DSM, based in Heerlen, the Netherlands, has closed traditional chemical factories for biotech sites, responding to demands from companies like Walmart who seek more environmentally friendly materials. Procter & Gamble Co., the largest consumer-goods company, is looking for bio-based compounds for diapers to replace acrylics.
DSM’s new succinic acid is produced by the fermentation of glucose in large stainless steel vats, avoiding the need for a cracker that breaks oil and gas down into components like naptha that’s used in plastics and adhesives. The biotech version may cut energy use by 40 percent as well as reduce carbon dioxide emissions, the company said.
Takeovers
“This is no longer just a promise,” Volkert Claassen, head of DSM’s unit developing the acid, said in an interview. “It’s reality. Two years ago we made the strategic decision to sell our chemical production route for succinic acid. We will be one of the front runners. Companies close to the consumer are driving this change.”

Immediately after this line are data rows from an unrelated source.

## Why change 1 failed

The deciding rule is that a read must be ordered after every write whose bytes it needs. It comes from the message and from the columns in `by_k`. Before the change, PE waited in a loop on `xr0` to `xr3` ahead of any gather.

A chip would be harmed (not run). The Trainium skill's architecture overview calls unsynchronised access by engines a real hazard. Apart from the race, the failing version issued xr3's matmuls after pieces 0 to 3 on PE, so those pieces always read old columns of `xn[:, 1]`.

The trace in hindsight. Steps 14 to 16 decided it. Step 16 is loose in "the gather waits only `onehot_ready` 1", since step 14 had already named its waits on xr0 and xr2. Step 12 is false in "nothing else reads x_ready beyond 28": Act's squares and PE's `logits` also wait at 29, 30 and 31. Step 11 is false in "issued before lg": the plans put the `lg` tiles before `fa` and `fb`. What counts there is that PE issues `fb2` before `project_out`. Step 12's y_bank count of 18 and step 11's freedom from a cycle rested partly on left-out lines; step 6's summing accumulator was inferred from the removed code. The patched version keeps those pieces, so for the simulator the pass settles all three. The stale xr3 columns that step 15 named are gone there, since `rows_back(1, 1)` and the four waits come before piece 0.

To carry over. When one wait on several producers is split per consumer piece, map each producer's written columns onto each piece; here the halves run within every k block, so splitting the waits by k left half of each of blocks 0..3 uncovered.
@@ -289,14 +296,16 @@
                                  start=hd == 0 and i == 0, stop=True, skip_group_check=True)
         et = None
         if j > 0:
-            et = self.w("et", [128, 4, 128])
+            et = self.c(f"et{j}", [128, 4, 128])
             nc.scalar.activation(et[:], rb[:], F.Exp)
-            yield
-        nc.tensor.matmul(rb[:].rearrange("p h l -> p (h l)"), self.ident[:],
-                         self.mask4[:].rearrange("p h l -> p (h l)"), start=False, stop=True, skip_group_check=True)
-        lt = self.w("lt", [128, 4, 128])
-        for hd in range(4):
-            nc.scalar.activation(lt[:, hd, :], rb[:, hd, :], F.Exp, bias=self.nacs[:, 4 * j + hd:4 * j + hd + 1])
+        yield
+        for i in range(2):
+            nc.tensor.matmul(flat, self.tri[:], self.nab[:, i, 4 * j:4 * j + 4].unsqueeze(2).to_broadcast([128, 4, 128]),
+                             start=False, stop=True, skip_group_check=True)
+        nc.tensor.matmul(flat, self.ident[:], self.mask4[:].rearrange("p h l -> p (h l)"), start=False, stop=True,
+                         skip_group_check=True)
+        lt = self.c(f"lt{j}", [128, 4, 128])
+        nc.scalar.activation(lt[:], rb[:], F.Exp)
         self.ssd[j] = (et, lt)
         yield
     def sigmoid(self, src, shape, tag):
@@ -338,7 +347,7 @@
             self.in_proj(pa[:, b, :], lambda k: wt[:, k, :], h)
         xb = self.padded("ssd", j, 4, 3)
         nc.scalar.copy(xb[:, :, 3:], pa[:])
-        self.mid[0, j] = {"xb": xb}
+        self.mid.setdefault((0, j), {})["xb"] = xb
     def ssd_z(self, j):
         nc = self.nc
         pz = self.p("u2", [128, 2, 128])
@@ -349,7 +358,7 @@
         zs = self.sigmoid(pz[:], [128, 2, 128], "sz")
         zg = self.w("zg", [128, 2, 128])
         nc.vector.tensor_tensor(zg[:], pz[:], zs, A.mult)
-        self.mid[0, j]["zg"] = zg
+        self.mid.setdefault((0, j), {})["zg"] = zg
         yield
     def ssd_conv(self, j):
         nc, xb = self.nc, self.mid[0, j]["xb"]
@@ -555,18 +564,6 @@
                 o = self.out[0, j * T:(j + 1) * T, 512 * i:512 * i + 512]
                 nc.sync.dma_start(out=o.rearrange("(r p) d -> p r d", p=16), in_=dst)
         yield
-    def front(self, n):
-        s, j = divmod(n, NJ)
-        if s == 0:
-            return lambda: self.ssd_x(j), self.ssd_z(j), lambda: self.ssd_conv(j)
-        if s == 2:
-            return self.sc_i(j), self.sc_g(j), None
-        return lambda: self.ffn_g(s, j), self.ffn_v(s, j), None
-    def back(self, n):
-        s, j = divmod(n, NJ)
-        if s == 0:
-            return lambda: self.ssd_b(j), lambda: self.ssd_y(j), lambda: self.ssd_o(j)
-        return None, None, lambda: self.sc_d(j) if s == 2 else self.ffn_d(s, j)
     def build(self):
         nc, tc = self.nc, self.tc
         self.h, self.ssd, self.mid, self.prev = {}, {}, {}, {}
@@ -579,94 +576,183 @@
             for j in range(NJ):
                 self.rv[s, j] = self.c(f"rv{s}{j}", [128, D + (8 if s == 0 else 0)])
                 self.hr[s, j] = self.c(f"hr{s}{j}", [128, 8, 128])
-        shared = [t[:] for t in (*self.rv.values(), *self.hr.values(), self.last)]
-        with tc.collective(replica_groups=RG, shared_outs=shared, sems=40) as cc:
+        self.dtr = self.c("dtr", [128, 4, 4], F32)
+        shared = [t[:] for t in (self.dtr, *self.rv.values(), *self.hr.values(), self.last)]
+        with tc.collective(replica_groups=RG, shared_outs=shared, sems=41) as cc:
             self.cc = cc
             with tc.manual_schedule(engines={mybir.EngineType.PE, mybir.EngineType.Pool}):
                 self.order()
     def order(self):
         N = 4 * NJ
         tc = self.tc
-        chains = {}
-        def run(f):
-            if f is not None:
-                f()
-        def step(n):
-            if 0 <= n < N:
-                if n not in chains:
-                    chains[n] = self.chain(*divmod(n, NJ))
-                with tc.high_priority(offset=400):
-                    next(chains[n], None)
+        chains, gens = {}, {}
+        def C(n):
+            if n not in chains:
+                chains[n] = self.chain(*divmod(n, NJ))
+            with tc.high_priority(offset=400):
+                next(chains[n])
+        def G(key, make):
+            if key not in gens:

Saudi Basic Industries Corp. bought General Electric Co. plastics business for $11.6 billion in 2007, highlighting the move nearer to the consumer by Middle East petrochemical companies. Both BASF and Dow Chemical Co. are exiting styrene markets after inflated oil prices reduced margins.
Crude approached almost $80 a barrel last week on optimism demand will increase amid improved prospects for a U.S. recovery. That’s an impetus to the so-called white biotech industry. The label contrasts with red biotech for medicinal applications, and green biotech for gene-modified seeds.
Price Issue
With oil at $65 a barrel, Novozymes A/S’s enzyme-based acrylic acid in the U.S. is competitive with oil-based equivalents, said Thomas Schaefer, the Bagsvaerd, Denmark-based company’s senior research director. If made in lower-cost Brazil, it would be competitive with oil at $45.

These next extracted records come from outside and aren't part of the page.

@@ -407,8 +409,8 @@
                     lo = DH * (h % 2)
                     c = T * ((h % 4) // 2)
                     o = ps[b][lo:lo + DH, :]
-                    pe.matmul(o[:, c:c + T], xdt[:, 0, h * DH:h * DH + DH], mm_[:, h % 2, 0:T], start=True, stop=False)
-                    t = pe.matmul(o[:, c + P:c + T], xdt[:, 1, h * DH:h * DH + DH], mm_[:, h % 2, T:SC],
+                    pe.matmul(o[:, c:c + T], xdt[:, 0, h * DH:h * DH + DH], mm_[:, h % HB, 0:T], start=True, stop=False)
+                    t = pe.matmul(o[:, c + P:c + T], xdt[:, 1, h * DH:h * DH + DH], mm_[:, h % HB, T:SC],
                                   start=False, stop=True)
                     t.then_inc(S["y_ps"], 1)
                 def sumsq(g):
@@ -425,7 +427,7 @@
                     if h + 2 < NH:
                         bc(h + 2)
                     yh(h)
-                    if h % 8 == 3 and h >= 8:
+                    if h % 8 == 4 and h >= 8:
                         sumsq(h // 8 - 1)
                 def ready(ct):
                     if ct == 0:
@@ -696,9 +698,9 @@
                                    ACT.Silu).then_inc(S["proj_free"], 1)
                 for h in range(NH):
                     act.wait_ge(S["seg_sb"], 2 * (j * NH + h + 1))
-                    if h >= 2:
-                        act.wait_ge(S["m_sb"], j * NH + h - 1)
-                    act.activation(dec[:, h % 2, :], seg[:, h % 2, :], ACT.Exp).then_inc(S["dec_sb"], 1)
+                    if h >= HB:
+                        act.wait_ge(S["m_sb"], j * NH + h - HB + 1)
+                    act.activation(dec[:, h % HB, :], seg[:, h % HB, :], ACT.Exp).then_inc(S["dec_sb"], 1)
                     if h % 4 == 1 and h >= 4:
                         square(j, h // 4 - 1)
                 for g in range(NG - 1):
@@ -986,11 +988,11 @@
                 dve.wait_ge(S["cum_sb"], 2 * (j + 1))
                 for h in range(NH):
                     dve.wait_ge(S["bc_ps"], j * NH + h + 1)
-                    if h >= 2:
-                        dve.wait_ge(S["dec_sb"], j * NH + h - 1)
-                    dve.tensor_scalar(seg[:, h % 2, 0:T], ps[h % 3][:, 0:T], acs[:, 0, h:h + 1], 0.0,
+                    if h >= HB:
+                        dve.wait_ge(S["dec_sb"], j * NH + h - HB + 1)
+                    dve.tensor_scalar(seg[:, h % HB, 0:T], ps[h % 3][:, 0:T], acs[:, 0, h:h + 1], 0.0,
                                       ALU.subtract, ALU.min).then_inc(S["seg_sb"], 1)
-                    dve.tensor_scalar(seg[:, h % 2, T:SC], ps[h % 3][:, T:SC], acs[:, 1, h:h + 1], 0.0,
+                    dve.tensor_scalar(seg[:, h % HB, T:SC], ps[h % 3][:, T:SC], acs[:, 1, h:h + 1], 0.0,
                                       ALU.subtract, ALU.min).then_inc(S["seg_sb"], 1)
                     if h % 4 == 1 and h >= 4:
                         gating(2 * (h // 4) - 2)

“As a strategist or top manager, you have to think what you will offer in 10 years that is not a commodity and not in complete competition with rivals because then it is a price issue,” said Harald Gruber, a Silvia Quandt Bank analyst based in Frankfurt. “Some day in the future, fossil fuels will become scarce. The oil price will again increase.”
DuPont Co. is looking to broaden its bio-chemical range after creating propanediol by fermenting corn sugar and adding it to fabrics that make carpets and clothes more stain resistant, said biomaterials head John Ranieri. The Wilmington, Delaware-based company’s product pipeline includes thermoplastic elastomers, a rubber-plastic cross used in tubing and hoses.
More Complex, Better
“Four or five years ago, we would have said we are just looking for new specialties products,” Ranieri said in an interview. “Now it’s different, we are looking at all.”
Novozymes will announce two contracts for different chemicals over this year and next, adding to its acrylic acid for diapers. Within 30 to 50 years, biotech refineries will have sprung up all over the countryside, replacing the old-school plants and chemical complexes typically located in ports where the crude arrives, CEO Steen Riisgaard said in an interview.
Wacker Chemie AG is assessing if its success in producing acetic acid, used to make polymers, can be translated into large-scale production, said Guenter Wich, Wacker’s head of biotechnology.
“The more complex the chemistry, the greater the opportunities for white biotech are,” he said.